"""
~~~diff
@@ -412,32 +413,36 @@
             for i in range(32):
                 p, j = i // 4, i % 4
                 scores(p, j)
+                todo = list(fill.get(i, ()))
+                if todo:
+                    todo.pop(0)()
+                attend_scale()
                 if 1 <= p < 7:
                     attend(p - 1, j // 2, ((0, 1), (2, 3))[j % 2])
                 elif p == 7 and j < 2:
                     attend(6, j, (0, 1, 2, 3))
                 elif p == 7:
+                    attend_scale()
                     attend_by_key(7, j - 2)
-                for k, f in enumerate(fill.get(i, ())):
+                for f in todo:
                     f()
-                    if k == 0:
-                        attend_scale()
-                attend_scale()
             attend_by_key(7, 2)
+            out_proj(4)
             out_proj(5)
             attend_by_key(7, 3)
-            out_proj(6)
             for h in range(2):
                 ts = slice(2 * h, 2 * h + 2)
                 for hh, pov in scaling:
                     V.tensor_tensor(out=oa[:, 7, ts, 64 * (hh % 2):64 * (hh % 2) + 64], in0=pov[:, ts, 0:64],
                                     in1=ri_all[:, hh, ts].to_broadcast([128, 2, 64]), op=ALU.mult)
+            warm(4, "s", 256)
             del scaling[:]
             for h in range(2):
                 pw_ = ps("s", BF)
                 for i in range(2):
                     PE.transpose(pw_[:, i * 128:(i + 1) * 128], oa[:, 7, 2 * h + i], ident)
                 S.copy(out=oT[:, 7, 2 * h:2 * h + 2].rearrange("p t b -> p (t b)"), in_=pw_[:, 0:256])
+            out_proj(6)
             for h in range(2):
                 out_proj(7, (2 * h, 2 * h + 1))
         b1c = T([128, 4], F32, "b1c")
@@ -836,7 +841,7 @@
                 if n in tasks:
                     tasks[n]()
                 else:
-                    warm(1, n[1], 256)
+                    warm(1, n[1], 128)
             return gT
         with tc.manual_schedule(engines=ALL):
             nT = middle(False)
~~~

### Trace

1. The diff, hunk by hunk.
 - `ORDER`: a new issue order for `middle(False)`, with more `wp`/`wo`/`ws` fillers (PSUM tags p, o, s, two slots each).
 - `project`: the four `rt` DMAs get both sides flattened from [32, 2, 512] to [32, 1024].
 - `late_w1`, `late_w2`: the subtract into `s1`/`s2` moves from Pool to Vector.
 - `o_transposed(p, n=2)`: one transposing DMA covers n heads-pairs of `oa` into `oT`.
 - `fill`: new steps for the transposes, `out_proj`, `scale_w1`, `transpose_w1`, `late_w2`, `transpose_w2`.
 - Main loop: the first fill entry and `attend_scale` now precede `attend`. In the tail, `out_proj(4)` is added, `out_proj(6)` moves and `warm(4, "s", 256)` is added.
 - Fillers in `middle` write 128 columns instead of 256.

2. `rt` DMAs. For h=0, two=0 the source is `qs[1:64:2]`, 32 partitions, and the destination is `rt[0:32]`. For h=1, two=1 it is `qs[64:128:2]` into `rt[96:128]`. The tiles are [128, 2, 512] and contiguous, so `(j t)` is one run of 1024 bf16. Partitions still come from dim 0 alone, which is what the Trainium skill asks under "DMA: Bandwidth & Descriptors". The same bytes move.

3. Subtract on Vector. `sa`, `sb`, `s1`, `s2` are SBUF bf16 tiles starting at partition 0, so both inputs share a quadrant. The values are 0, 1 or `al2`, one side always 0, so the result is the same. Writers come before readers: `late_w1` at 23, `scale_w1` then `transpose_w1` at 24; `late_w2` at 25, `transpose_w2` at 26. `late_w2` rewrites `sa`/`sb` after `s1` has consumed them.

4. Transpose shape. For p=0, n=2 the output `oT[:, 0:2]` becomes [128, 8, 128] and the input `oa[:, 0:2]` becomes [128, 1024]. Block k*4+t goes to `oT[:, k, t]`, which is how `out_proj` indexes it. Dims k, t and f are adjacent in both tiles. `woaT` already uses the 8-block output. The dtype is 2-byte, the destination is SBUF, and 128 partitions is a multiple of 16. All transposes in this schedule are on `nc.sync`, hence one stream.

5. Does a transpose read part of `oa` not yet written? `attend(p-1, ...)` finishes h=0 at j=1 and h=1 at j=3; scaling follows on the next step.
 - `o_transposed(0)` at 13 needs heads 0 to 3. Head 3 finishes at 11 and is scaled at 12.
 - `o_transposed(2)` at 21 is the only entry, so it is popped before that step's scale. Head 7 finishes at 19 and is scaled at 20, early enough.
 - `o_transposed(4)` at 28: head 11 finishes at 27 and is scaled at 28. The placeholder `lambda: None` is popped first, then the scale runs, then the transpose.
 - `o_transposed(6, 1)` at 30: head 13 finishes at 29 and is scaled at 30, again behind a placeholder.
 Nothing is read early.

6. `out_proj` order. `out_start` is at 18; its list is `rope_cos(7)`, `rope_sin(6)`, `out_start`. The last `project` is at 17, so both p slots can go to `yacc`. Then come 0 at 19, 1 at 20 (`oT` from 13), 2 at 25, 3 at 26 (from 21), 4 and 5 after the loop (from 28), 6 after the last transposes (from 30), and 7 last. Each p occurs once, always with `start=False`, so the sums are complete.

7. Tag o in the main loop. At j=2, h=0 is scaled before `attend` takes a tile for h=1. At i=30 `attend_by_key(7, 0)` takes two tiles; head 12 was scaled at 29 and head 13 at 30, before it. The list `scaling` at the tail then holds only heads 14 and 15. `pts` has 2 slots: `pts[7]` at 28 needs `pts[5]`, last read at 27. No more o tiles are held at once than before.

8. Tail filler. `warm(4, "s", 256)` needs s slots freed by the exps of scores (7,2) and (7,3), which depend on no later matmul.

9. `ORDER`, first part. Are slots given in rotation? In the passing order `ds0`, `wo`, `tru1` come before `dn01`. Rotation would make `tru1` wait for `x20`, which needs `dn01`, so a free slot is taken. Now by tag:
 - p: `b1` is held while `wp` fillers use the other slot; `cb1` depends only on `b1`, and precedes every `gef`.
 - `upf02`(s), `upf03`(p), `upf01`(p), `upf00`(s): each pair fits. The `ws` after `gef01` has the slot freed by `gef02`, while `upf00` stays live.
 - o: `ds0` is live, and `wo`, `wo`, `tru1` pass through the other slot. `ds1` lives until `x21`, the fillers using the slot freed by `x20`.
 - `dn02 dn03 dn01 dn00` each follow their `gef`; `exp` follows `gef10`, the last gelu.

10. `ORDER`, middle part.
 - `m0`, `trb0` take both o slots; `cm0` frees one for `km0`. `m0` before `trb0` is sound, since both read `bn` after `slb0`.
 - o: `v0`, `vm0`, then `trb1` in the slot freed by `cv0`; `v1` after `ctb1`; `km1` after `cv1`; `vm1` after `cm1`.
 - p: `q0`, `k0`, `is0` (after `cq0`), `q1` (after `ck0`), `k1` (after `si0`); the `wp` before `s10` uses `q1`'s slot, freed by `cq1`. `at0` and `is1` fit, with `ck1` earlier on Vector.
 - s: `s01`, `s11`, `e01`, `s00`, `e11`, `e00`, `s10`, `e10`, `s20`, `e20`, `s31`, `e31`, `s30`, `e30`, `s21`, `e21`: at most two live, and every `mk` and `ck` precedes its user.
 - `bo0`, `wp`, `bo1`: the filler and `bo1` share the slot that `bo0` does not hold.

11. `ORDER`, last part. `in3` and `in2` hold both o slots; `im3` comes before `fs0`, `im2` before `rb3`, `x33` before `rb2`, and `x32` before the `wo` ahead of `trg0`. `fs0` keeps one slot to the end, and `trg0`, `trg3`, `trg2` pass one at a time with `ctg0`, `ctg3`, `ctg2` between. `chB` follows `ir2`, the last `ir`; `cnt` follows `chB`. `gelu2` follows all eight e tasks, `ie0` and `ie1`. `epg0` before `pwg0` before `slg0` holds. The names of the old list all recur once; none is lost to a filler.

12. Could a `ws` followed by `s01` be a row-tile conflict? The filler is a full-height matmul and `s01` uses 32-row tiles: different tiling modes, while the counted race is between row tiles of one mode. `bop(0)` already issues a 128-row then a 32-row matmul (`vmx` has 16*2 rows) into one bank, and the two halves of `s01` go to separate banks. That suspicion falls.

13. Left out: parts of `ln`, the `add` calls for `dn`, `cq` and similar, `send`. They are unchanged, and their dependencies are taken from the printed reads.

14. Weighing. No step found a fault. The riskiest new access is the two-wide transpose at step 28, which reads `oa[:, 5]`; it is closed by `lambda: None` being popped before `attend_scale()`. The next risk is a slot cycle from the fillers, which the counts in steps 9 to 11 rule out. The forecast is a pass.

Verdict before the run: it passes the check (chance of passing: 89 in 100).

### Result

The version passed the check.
"""
(PROBLEM REQUIREMENTS):
Using the entries above, give back exactly the line containing "3. Subtract on", the line containing "Nothing is read early.", and every line between them, and nothing else.

(REPLY TO THE TASK):
3. Subtract on Vector. `sa`, `sb`, `s1`, `s2` are SBUF bf16 tiles starting at partition 0, so both inputs share a quadrant. The values are 0, 1 or `al2`, one side always 0, so the result is the same. Writers come before readers: `late_w1` at 23, `scale_w1` then `transpose_w1` at 24; `late_w2` at 25, `transpose_w2` at 26. `late_w2` rewrites `sa`/`sb` after `s1` has consumed them.

4. Transpose shape. For p=0, n=2 the output `oT[:, 0:2]` becomes [128, 8, 128] and the input `oa[:, 0:2]` becomes [128, 1024]. Block k*4+t goes to `oT[:, k, t]`, which is how `out_proj` indexes it. Dims k, t and f are adjacent in both tiles. `woaT` already uses the 8-block output. The dtype is 2-byte, the destination is SBUF, and 128 partitions is a multiple of 16. All transposes in this schedule are on `nc.sync`, hence one stream.

5. Does a transpose read part of `oa` not yet written? `attend(p-1, ...)` finishes h=0 at j=1 and h=1 at j=3; scaling follows on the next step.
 - `o_transposed(0)` at 13 needs heads 0 to 3. Head 3 finishes at 11 and is scaled at 12.
 - `o_transposed(2)` at 21 is the only entry, so it is popped before that step's scale. Head 7 finishes at 19 and is scaled at 20, early enough.
 - `o_transposed(4)` at 28: head 11 finishes at 27 and is scaled at 28. The placeholder `lambda: None` is popped first, then the scale runs, then the transpose.
 - `o_transposed(6, 1)` at 30: head 13 finishes at 29 and is scaled at 30, again behind a placeholder.
 Nothing is read early.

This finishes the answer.